WHAT YOU SHOULD DO
Show the lines below that contain the string "slack".

RECORDS FOR THIS EXERCISE
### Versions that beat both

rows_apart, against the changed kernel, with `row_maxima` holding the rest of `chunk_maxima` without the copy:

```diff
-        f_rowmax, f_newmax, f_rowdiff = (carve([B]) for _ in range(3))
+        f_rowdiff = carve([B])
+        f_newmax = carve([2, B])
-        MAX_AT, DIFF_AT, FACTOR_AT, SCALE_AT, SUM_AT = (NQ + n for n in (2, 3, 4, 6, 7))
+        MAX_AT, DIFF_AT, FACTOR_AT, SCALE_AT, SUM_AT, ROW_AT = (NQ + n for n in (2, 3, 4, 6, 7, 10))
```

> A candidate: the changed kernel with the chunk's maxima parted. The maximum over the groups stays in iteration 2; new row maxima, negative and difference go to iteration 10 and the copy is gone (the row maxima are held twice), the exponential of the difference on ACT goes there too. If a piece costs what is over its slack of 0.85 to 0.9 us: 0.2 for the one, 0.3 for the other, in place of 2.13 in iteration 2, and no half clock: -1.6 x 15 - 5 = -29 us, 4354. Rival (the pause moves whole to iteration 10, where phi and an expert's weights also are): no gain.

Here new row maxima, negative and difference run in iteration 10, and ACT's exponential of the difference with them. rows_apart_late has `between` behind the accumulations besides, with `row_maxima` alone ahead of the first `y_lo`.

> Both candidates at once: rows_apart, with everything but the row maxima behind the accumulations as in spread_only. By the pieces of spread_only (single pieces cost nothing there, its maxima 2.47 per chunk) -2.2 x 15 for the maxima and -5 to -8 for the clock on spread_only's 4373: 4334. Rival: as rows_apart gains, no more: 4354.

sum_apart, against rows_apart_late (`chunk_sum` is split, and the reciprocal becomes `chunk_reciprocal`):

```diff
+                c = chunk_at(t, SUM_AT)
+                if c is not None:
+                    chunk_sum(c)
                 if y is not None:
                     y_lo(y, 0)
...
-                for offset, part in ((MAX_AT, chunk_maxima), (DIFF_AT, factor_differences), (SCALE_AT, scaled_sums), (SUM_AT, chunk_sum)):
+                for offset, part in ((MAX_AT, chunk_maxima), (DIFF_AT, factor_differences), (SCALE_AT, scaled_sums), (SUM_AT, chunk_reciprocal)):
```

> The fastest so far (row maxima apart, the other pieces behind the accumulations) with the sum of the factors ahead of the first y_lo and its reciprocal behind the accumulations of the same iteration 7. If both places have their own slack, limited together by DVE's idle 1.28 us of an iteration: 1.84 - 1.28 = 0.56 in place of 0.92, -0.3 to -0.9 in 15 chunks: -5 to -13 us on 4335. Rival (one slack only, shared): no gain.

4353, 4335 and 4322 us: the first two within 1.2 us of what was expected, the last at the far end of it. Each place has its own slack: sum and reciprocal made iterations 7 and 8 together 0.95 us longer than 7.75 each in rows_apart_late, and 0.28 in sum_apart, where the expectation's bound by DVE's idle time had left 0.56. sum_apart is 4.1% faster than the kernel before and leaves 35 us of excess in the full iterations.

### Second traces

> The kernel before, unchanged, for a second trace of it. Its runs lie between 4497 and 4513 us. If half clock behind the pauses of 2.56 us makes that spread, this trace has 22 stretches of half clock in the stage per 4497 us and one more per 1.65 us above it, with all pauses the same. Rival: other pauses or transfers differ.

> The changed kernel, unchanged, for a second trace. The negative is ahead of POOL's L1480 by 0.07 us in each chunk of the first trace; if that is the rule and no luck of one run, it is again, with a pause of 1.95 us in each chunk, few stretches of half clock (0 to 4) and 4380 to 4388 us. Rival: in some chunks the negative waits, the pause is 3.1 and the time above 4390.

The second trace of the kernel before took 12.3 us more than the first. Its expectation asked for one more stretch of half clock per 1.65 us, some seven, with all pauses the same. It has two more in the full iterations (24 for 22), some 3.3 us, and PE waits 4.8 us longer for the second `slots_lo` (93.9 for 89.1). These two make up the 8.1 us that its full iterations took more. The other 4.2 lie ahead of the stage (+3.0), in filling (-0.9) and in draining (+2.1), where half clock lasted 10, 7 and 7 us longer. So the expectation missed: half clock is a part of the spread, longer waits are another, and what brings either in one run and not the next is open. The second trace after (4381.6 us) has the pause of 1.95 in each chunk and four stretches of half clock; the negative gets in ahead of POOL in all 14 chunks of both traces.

RESULT BELOW
> A candidate: the changed kernel with the chunk's maxima parted. The maximum over the groups stays in iteration 2; new row maxima, negative and difference go to iteration 10 and the copy is gone (the row maxima are held twice), the exponential of the difference on ACT goes there too. If a piece costs what is over its slack of 0.85 to 0.9 us: 0.2 for the one, 0.3 for the other, in place of 2.13 in iteration 2, and no half clock: -1.6 x 15 - 5 = -29 us, 4354. Rival (the pause moves whole to iteration 10, where phi and an expert's weights also are): no gain.
> The fastest so far (row maxima apart, the other pieces behind the accumulations) with the sum of the factors ahead of the first y_lo and its reciprocal behind the accumulations of the same iteration 7. If both places have their own slack, limited together by DVE's idle 1.28 us of an iteration: 1.84 - 1.28 = 0.56 in place of 0.92, -0.3 to -0.9 in 15 chunks: -5 to -13 us on 4335. Rival (one slack only, shared): no gain.
4353, 4335 and 4322 us: the first two within 1.2 us of what was expected, the last at the far end of it. Each place has its own slack: sum and reciprocal made iterations 7 and 8 together 0.95 us longer than 7.75 each in rows_apart_late, and 0.28 in sum_apart, where the expectation's bound by DVE's idle time had left 0.56. sum_apart is 4.1% faster than the kernel before and leaves 35 us of excess in the full iterations.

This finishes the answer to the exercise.